John, alone of the Apostles, remained at the foot of the Cross on Calvary, with Mary. Talk about ‘stand by your man’!

John, at Jesus’ dying request, too Mary into his care.

After the resurrection, John and Peter were the first disciples to rush to the grave.

John was the first Apostle to believe that Jesus had truly risen (John 20:2-10).

With your patron, where do you stand? How do you display your faith? Your loyalty? Your response to being so loved?

After Pentecost, John was a lead player with Peter in founding and guiding our Church. With whom do you stand in the sustaining of our Church. How do you contribute to the health and growth of the Body of Christ? John’s life offers you guidance.

In Acts. John was with Peter at the healing of the lame man in the temple. John was also thrown into prison with Peter because of our faith, our religion, our Church. The prison of freedom of faith. How imprisoned by non- and anti-Catholics do you feel? John went with Peter to solidify the faith of the newly converted in Samaria. By exhibiting and proclaiming their experiences in faith, the witness to the faith infused in baptism and sealed with the fire of the Holy Spirit (for them that was Jerusalem; for you, it was Nashville).

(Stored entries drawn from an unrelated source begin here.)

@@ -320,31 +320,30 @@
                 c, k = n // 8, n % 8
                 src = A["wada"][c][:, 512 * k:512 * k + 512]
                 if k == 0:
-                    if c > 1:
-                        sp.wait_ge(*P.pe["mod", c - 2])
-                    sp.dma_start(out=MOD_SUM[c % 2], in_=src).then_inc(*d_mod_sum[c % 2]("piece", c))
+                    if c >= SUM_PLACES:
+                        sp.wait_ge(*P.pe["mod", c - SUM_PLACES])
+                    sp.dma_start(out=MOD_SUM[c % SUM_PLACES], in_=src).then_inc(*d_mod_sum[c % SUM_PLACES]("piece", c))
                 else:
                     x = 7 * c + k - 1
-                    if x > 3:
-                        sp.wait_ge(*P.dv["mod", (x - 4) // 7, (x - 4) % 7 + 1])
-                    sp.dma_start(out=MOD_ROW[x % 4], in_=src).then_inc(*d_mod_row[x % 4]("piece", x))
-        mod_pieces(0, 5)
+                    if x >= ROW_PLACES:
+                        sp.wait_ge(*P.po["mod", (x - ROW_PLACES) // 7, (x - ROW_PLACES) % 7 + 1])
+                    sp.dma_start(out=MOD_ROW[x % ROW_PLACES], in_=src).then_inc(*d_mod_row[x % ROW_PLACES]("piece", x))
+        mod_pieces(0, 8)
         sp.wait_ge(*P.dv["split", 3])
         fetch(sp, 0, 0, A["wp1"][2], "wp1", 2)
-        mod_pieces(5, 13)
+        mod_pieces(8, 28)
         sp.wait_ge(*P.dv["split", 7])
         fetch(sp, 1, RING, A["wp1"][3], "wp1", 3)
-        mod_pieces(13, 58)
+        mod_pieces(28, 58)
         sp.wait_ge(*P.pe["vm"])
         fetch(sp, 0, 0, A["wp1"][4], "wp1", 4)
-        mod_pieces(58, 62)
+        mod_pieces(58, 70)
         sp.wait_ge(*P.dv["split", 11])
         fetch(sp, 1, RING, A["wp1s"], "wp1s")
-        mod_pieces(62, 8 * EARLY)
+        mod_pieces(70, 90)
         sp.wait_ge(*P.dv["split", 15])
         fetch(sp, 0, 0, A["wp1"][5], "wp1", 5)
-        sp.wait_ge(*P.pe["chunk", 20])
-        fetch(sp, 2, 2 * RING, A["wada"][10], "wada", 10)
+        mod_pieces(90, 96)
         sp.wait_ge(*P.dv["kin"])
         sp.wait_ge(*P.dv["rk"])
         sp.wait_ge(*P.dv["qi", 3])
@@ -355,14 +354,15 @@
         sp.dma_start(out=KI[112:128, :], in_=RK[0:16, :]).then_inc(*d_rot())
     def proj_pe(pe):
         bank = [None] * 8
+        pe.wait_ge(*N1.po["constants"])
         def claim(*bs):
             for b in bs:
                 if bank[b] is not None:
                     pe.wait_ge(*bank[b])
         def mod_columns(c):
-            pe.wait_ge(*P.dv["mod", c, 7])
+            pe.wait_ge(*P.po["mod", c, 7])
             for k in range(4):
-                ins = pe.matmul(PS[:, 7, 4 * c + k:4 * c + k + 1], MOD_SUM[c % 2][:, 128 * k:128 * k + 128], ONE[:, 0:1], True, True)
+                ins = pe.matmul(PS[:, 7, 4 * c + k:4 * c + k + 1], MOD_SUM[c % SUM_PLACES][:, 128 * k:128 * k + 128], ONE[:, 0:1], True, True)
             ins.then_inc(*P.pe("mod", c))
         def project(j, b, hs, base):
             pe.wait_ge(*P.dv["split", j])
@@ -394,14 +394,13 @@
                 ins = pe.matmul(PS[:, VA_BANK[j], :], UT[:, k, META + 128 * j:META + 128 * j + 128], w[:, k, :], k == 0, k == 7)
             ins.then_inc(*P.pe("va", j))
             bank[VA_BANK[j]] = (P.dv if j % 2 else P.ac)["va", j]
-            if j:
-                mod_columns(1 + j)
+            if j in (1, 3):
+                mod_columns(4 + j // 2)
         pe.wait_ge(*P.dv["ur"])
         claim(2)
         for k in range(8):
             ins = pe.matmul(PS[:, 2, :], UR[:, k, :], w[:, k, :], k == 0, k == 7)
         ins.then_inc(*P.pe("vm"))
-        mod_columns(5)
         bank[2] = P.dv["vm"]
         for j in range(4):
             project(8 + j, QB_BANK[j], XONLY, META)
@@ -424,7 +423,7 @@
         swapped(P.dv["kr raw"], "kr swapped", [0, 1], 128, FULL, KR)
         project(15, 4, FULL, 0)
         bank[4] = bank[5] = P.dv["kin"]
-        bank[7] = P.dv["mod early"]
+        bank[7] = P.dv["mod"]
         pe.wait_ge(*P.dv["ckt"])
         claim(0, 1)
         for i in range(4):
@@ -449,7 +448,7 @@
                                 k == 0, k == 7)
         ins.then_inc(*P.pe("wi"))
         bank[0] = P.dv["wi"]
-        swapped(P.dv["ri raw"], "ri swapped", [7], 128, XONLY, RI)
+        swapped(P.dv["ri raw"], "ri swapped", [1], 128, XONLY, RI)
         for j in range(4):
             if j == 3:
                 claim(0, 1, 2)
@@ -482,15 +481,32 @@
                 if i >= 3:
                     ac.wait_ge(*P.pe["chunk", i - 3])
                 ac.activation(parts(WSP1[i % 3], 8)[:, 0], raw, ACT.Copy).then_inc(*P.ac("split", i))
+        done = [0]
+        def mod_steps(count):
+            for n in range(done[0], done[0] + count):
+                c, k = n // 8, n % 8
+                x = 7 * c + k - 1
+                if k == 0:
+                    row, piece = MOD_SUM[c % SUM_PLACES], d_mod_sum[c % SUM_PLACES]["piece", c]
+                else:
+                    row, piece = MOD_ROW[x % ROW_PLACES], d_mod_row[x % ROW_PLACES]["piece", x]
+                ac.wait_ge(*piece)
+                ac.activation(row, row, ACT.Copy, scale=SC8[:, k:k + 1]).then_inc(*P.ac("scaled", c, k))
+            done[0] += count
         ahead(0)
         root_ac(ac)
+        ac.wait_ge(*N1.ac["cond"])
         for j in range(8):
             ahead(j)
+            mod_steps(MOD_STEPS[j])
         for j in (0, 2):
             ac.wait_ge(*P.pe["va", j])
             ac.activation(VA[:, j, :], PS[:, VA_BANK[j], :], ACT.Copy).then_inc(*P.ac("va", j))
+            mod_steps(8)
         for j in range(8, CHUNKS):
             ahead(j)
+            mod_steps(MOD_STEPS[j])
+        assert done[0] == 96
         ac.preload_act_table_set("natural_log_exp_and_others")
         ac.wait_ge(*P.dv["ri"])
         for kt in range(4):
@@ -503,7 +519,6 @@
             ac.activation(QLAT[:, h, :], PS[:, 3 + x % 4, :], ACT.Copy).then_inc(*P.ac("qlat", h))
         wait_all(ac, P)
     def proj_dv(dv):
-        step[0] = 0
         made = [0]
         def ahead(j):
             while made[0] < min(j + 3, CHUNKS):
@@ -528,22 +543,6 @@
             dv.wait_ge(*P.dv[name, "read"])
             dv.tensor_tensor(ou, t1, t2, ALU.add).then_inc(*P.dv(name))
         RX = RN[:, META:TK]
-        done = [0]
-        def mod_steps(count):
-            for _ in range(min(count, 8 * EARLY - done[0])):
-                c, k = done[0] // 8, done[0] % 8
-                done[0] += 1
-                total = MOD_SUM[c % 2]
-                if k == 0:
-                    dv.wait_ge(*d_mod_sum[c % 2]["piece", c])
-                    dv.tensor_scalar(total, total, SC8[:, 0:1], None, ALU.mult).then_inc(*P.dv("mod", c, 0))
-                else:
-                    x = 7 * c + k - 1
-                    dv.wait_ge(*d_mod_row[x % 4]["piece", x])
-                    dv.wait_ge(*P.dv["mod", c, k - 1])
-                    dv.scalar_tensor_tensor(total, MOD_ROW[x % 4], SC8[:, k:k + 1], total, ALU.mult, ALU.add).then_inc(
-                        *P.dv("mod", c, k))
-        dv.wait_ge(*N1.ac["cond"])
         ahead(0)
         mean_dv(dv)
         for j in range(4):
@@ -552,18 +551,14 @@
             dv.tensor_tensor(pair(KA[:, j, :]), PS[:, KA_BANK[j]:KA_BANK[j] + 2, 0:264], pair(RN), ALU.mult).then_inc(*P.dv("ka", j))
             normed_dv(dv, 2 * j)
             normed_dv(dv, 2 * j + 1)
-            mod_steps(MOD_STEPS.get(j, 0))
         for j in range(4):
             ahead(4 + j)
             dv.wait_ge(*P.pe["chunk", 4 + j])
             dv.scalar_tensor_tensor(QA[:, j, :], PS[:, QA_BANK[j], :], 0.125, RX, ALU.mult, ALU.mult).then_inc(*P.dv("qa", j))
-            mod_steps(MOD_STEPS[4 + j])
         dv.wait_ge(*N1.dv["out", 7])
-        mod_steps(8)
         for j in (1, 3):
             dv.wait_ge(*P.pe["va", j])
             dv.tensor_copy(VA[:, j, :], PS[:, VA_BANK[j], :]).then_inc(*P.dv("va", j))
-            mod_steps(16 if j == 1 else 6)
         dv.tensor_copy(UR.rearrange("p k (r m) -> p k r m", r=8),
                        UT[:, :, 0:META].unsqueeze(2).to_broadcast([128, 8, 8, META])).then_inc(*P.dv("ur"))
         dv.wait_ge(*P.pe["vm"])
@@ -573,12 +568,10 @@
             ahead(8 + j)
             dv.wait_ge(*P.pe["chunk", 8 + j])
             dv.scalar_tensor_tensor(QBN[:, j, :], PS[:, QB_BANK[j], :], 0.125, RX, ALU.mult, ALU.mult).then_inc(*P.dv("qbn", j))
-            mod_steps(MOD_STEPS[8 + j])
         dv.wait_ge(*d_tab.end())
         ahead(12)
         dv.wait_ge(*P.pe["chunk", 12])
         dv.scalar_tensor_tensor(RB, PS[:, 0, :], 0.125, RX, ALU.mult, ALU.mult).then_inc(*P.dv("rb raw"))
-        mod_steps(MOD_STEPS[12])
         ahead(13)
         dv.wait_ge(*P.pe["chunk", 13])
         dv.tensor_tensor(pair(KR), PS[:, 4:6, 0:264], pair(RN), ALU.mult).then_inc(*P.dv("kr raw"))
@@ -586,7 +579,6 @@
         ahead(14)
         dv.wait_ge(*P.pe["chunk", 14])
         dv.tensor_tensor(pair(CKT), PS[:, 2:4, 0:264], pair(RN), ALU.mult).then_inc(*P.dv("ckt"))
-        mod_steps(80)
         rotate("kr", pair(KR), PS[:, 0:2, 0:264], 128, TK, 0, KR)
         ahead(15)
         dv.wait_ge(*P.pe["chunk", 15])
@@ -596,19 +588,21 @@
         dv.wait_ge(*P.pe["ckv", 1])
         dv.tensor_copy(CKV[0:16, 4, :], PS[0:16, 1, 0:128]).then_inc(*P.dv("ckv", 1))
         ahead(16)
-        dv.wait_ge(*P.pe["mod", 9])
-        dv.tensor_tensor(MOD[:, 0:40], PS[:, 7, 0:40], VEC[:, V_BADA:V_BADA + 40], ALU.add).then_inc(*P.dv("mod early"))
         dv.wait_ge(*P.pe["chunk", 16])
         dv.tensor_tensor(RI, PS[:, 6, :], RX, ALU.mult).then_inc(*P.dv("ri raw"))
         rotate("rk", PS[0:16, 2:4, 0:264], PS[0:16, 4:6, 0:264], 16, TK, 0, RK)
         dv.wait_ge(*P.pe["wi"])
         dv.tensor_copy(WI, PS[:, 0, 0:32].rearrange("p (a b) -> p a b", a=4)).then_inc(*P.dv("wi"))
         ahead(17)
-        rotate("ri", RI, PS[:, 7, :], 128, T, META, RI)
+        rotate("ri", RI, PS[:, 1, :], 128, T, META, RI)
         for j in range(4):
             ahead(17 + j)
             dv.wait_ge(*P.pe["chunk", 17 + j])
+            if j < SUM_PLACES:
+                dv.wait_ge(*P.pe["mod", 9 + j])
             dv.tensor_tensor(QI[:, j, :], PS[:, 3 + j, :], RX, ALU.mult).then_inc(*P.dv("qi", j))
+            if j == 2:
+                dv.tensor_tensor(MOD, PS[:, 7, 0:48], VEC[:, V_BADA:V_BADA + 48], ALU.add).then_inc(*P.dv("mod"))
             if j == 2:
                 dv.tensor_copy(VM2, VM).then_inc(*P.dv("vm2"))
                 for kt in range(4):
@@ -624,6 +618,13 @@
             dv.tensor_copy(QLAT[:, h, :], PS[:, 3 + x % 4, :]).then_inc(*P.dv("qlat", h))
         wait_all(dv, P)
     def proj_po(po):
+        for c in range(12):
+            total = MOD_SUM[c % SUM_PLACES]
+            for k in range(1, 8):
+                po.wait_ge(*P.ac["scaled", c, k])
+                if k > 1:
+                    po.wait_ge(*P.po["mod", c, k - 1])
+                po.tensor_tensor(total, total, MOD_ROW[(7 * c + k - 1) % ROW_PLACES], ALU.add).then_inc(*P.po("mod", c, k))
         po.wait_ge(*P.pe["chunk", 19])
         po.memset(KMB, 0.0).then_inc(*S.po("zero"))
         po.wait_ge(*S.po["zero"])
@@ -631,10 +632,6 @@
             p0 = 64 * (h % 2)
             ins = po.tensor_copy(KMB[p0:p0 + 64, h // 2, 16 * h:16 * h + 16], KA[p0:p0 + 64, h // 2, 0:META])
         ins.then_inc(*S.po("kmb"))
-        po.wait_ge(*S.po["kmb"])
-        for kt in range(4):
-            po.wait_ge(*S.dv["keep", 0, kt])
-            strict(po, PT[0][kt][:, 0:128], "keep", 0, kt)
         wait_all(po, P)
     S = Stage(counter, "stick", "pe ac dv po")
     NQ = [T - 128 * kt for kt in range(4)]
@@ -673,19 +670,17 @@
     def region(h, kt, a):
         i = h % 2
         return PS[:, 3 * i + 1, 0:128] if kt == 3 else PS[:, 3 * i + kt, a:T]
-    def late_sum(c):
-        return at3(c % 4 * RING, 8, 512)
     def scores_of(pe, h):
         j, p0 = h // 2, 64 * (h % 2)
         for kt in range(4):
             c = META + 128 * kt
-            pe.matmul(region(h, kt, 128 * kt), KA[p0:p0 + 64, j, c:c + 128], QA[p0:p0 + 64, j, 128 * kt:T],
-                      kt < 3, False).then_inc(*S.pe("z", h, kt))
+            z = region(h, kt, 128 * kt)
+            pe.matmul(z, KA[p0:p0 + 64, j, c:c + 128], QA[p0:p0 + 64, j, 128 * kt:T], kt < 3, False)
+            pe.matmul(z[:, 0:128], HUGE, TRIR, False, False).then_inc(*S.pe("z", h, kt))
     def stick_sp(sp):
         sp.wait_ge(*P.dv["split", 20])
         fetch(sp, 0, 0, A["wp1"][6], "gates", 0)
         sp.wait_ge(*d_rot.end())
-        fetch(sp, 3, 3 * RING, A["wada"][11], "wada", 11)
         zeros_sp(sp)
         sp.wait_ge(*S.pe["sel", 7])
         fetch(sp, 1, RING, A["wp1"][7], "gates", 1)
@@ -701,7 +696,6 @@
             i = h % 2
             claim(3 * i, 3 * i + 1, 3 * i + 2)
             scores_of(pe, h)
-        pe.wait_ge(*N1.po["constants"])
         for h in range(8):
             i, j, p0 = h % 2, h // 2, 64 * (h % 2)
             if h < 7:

John spread the seed of faith throughout Palestine for about a dozen years, until the persecution of Herod Agrippa. John went, apparently, first to Asia Minor. He was at the Apostolic Council in 51 Anno Domini. By tradition, we have John in Ephesus, Asia Minor. The Roman historian Tertullian has John thrown into a cauldron of boiling oil at the Porta Latina – without harm! John returned to Ephesus where he died, the only Apostle not martyred, about 100 A.D.

John’s constant mantra in the last years of his very long life: “little children, love one another.” Something, I suggest, you might try on yourself each morning in the mirror.

Not so little son, love ….

I love you
Dad


C: Thommy

Monday, December 15, 2008

Decenber 13 Lucy

Thom and John

Good morning
I love you

12-13-08. An ordinary Saturday, less than 3 weeks to Christmas. Up and out to OLG’s 8 o’clock Mass. There’s a larger group there for advent – not quite as many as come during lent. With no other Saturday morning Mass in the city, Fr Mendes has an exclusive draw. There’s no coming for the sermon or any music – it’s the Mass per se, Eucharist, the Word and the transubstantiation, the communion of faithful. In the gothic church, after six years I’m still perusing the windows, the stations, the side altars, the ceiling – the architect of this church gave us plenty to help us get to God.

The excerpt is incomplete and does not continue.